We have had eight years of Republicans in Congress saying no to anything the president tried to do. Now it looks as if they are getting ready to do it for four more years if they don’t get their person elected.
How can a democracy work if some in Congress continue to act like children and don’t cooperate if they don’t get their way? I tried to ask Sen. Roy Blunt about doing the job we elected him to do, but he gave me the standard, “I know better than the voter” response.
I guess it’s time to elect a senator who will work for the country first and the party second.
Sugar Creek, Mo.
For those who find voting for Donald Trump or Hillary Clinton totally unacceptable, and if you are of a conservative persuasion, consider independent Evan McMullin.
He leads both Trump and Clinton in Utah. Voting for him as a write-in is showing support for his candidacy as a new, fresh conservative in 2020.
That would be a vote not wasted and no need to hold your nose in the polling booth.
Fix the process
According to the ads, we have no deserving candidates for any of the elective offices. What’s a body to do?
Just pick the ones who appear the least threatening and hope for the best, and, oh joy, we can do this all over again in two to four years.
Is this any way to run a country? Perhaps limiting the number of dollars dumped into this process could help.

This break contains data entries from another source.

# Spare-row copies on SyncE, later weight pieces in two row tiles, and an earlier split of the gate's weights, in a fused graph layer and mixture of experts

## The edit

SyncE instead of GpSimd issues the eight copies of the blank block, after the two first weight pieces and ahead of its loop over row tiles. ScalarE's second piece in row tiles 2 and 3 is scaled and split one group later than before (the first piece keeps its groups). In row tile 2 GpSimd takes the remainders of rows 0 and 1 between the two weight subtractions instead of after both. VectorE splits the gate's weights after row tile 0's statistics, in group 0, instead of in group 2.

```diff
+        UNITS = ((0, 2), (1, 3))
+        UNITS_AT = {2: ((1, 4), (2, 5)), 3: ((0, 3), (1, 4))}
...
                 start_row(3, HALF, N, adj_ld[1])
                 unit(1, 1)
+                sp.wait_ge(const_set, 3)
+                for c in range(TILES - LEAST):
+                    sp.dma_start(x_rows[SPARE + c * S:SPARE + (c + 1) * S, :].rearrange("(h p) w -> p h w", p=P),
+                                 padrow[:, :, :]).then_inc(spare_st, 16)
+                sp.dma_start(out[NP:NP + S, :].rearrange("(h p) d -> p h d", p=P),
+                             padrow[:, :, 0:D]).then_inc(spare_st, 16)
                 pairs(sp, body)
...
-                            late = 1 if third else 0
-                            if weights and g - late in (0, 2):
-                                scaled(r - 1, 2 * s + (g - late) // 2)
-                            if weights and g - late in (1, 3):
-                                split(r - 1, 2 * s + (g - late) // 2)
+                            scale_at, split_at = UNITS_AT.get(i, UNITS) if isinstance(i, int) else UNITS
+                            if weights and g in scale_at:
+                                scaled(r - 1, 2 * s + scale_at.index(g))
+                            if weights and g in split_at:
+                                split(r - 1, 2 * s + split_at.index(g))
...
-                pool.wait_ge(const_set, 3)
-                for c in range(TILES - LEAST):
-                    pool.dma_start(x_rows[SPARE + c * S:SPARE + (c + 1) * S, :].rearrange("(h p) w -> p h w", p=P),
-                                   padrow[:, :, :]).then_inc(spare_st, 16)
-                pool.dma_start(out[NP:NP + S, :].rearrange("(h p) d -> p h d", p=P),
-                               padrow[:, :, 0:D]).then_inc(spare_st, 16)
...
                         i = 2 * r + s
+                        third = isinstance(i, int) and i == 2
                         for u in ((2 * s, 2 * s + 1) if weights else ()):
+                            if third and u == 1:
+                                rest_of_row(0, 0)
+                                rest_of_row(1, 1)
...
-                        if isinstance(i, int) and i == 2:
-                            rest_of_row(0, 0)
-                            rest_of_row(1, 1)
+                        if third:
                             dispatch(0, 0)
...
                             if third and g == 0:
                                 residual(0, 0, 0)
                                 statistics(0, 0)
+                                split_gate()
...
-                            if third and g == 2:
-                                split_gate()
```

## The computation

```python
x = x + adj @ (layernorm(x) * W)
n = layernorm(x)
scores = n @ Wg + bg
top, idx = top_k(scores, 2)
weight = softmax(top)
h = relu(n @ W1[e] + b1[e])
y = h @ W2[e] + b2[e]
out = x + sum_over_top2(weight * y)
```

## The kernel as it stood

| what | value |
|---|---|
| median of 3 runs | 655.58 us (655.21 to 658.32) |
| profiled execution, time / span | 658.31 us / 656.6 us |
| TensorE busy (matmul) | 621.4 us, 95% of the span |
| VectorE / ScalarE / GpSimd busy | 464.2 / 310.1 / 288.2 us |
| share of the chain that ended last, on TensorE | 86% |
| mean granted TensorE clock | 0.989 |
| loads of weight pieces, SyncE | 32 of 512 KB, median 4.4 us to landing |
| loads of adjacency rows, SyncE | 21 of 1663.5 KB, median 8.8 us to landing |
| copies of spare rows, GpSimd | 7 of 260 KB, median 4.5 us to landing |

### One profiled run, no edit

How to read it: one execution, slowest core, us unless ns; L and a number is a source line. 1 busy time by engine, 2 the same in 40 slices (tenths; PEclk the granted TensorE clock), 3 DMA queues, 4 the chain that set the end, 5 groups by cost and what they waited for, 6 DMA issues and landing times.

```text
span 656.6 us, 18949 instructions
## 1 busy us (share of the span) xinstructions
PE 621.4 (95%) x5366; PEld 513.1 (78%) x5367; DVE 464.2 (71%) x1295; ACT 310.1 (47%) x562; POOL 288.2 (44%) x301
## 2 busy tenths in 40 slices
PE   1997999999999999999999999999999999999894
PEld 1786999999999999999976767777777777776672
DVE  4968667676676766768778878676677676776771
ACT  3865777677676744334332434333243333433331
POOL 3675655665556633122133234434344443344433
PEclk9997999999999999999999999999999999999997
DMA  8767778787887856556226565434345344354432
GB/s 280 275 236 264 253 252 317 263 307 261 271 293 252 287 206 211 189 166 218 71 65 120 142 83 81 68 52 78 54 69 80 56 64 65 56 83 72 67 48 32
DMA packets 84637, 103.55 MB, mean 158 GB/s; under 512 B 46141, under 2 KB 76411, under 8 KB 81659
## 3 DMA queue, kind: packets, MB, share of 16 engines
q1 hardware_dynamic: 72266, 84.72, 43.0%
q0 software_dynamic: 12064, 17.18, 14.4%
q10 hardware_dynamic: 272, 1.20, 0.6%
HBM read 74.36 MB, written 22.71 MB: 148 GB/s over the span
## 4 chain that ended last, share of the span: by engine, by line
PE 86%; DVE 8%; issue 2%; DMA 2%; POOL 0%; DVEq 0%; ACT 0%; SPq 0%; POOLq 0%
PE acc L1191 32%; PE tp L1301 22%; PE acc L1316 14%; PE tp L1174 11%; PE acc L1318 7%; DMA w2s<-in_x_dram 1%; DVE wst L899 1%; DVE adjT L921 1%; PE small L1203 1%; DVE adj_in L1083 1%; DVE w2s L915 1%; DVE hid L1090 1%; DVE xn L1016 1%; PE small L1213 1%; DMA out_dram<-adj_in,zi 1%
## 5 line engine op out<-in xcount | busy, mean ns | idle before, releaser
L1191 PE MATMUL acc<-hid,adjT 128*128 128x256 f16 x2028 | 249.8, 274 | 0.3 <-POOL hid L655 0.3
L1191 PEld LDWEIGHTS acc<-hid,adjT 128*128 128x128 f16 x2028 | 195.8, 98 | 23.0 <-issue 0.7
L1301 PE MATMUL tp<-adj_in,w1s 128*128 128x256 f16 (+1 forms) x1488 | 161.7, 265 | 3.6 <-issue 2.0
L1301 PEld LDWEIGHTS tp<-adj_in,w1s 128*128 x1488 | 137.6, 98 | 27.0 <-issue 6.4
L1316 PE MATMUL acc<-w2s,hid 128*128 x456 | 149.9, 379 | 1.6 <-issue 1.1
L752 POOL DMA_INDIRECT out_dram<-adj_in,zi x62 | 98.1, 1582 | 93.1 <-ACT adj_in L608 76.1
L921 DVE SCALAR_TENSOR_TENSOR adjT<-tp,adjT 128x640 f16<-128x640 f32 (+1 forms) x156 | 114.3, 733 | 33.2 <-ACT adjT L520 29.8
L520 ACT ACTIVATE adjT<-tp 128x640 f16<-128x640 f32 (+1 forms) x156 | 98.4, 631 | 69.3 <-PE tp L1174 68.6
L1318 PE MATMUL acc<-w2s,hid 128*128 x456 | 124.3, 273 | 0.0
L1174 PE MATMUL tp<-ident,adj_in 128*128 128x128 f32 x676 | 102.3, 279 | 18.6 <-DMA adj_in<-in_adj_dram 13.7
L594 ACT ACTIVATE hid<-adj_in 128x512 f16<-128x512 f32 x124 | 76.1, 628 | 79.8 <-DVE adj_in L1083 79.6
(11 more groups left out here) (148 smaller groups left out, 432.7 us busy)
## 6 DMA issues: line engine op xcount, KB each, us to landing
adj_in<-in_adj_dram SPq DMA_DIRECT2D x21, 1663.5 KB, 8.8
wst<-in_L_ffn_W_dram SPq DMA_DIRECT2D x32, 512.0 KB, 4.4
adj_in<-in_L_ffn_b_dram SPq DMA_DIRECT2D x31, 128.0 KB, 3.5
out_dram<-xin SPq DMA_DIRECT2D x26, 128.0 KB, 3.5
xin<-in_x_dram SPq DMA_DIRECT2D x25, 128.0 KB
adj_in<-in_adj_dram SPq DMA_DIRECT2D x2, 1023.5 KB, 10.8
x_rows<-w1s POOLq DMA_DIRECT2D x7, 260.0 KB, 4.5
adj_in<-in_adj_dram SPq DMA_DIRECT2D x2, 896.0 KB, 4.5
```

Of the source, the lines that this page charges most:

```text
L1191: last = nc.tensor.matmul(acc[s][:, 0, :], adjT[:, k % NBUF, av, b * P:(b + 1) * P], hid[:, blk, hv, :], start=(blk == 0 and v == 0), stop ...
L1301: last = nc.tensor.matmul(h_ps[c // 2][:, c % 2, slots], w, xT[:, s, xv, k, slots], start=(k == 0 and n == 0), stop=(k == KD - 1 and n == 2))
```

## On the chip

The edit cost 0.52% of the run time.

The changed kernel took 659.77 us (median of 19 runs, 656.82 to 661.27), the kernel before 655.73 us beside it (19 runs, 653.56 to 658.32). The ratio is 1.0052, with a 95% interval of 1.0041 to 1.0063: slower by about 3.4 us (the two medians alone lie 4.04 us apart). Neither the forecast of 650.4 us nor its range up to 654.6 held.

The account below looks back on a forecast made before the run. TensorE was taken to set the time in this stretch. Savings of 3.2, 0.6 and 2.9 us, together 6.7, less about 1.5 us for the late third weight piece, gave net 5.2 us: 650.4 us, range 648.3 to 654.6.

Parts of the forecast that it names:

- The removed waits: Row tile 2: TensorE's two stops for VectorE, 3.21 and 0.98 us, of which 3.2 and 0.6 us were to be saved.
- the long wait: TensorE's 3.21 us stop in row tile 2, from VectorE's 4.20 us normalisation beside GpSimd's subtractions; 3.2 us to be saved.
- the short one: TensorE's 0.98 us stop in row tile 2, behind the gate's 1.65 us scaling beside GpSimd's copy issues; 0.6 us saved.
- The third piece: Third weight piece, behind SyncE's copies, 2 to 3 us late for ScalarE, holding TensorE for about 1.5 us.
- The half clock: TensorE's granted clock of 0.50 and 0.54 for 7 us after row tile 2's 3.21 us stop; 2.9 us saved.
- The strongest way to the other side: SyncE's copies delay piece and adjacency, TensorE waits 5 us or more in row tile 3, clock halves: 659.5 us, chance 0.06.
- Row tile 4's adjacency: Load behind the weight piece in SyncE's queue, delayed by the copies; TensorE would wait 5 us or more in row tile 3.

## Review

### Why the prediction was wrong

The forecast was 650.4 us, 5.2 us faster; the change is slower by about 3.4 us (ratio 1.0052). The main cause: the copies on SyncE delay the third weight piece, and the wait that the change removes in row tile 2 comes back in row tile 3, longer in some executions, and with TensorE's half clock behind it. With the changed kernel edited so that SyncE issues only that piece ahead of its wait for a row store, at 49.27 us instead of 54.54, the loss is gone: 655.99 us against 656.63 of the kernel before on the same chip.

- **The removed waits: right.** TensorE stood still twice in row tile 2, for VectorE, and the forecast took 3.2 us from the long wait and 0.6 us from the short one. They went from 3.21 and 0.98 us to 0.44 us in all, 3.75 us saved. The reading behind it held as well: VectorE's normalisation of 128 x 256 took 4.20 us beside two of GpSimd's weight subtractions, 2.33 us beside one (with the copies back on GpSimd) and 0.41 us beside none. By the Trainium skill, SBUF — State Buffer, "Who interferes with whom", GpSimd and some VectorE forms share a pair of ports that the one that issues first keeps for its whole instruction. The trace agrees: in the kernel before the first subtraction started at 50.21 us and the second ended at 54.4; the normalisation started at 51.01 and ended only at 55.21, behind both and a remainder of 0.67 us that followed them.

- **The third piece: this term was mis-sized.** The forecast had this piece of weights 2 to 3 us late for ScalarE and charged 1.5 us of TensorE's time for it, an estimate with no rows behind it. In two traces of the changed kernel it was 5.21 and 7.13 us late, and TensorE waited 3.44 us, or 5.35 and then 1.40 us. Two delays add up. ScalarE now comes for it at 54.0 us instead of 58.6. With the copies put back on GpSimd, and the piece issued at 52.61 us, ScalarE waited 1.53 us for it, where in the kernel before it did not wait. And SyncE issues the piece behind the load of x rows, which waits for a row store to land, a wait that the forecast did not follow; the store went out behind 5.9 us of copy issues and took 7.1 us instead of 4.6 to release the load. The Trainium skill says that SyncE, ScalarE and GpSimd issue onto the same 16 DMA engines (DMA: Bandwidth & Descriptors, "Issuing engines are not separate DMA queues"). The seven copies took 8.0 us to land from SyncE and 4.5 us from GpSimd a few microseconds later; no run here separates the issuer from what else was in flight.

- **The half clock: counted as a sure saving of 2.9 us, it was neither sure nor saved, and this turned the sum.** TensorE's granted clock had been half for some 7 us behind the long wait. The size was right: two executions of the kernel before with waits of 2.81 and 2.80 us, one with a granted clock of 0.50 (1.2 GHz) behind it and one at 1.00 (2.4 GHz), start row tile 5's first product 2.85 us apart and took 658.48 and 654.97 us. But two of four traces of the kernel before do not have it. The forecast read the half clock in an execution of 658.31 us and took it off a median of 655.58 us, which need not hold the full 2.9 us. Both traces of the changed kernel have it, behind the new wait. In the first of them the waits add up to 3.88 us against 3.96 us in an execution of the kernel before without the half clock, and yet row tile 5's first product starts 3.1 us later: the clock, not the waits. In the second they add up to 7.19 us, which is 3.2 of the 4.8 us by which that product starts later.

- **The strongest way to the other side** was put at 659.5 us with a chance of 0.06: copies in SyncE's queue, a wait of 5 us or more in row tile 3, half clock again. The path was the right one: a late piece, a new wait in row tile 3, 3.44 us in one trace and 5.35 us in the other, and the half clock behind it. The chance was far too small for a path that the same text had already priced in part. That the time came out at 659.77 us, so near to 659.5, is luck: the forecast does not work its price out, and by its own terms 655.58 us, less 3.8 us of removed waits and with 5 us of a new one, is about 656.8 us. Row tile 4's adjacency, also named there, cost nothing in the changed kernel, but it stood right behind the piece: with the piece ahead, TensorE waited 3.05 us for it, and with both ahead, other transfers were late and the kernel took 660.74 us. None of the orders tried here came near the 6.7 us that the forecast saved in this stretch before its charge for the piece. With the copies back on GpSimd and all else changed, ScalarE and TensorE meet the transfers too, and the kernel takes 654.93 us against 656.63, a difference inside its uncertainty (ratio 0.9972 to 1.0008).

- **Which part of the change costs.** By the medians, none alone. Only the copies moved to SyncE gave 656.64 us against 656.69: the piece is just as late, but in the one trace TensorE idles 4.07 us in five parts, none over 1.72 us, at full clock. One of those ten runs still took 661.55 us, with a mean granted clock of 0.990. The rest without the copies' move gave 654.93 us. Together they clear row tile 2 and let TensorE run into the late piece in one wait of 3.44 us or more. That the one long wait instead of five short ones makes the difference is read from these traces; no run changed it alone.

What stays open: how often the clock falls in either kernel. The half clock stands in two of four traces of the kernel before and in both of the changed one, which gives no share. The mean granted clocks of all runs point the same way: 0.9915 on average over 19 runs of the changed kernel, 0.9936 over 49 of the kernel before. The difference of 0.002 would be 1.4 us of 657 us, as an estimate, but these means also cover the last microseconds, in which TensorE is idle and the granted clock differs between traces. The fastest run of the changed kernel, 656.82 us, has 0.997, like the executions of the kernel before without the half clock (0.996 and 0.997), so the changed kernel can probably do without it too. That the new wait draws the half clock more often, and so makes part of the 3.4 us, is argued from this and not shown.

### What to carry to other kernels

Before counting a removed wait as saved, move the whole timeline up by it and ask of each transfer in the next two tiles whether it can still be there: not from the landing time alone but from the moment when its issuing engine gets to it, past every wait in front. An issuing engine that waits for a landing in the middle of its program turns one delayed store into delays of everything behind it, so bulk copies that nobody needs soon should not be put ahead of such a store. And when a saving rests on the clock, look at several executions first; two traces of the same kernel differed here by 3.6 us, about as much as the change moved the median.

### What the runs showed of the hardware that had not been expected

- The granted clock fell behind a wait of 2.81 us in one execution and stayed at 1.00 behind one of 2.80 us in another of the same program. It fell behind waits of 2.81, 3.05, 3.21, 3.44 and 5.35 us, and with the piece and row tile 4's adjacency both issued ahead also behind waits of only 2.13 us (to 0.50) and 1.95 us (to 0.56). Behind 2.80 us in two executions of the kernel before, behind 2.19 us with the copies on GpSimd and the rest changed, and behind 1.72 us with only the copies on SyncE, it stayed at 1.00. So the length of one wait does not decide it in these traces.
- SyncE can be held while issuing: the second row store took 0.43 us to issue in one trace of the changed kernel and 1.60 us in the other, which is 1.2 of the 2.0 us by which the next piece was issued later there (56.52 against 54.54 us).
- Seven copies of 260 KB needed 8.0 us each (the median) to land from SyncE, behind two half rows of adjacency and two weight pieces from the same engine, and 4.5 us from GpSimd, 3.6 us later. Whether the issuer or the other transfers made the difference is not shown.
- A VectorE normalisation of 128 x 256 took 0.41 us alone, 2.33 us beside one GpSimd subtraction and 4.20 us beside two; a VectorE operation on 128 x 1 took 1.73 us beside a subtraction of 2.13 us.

I also feel sure that limiting the amount of time we must endure this circus could contribute to a more sane election. Surely, in this age of electronic communication, the candidates can get their message out to the people in a much shorter time, perhaps two months. It would also relieve the candidate from spending so much of his or her time begging for money.
Is there no decency?
I reference the current activities of the politicians chosen to represent “we the people.” I ask, “Is there no decency,” civility or class?
For most of our nation’s history, the majority of “we the people” have reached for higher values of etiquette, social interaction and achievement. And yet we witness deplorable conduct by the parties’ promoted political leaders, in the House, Senate and candidates for president, who are backed by an endless flow of all-controlling money.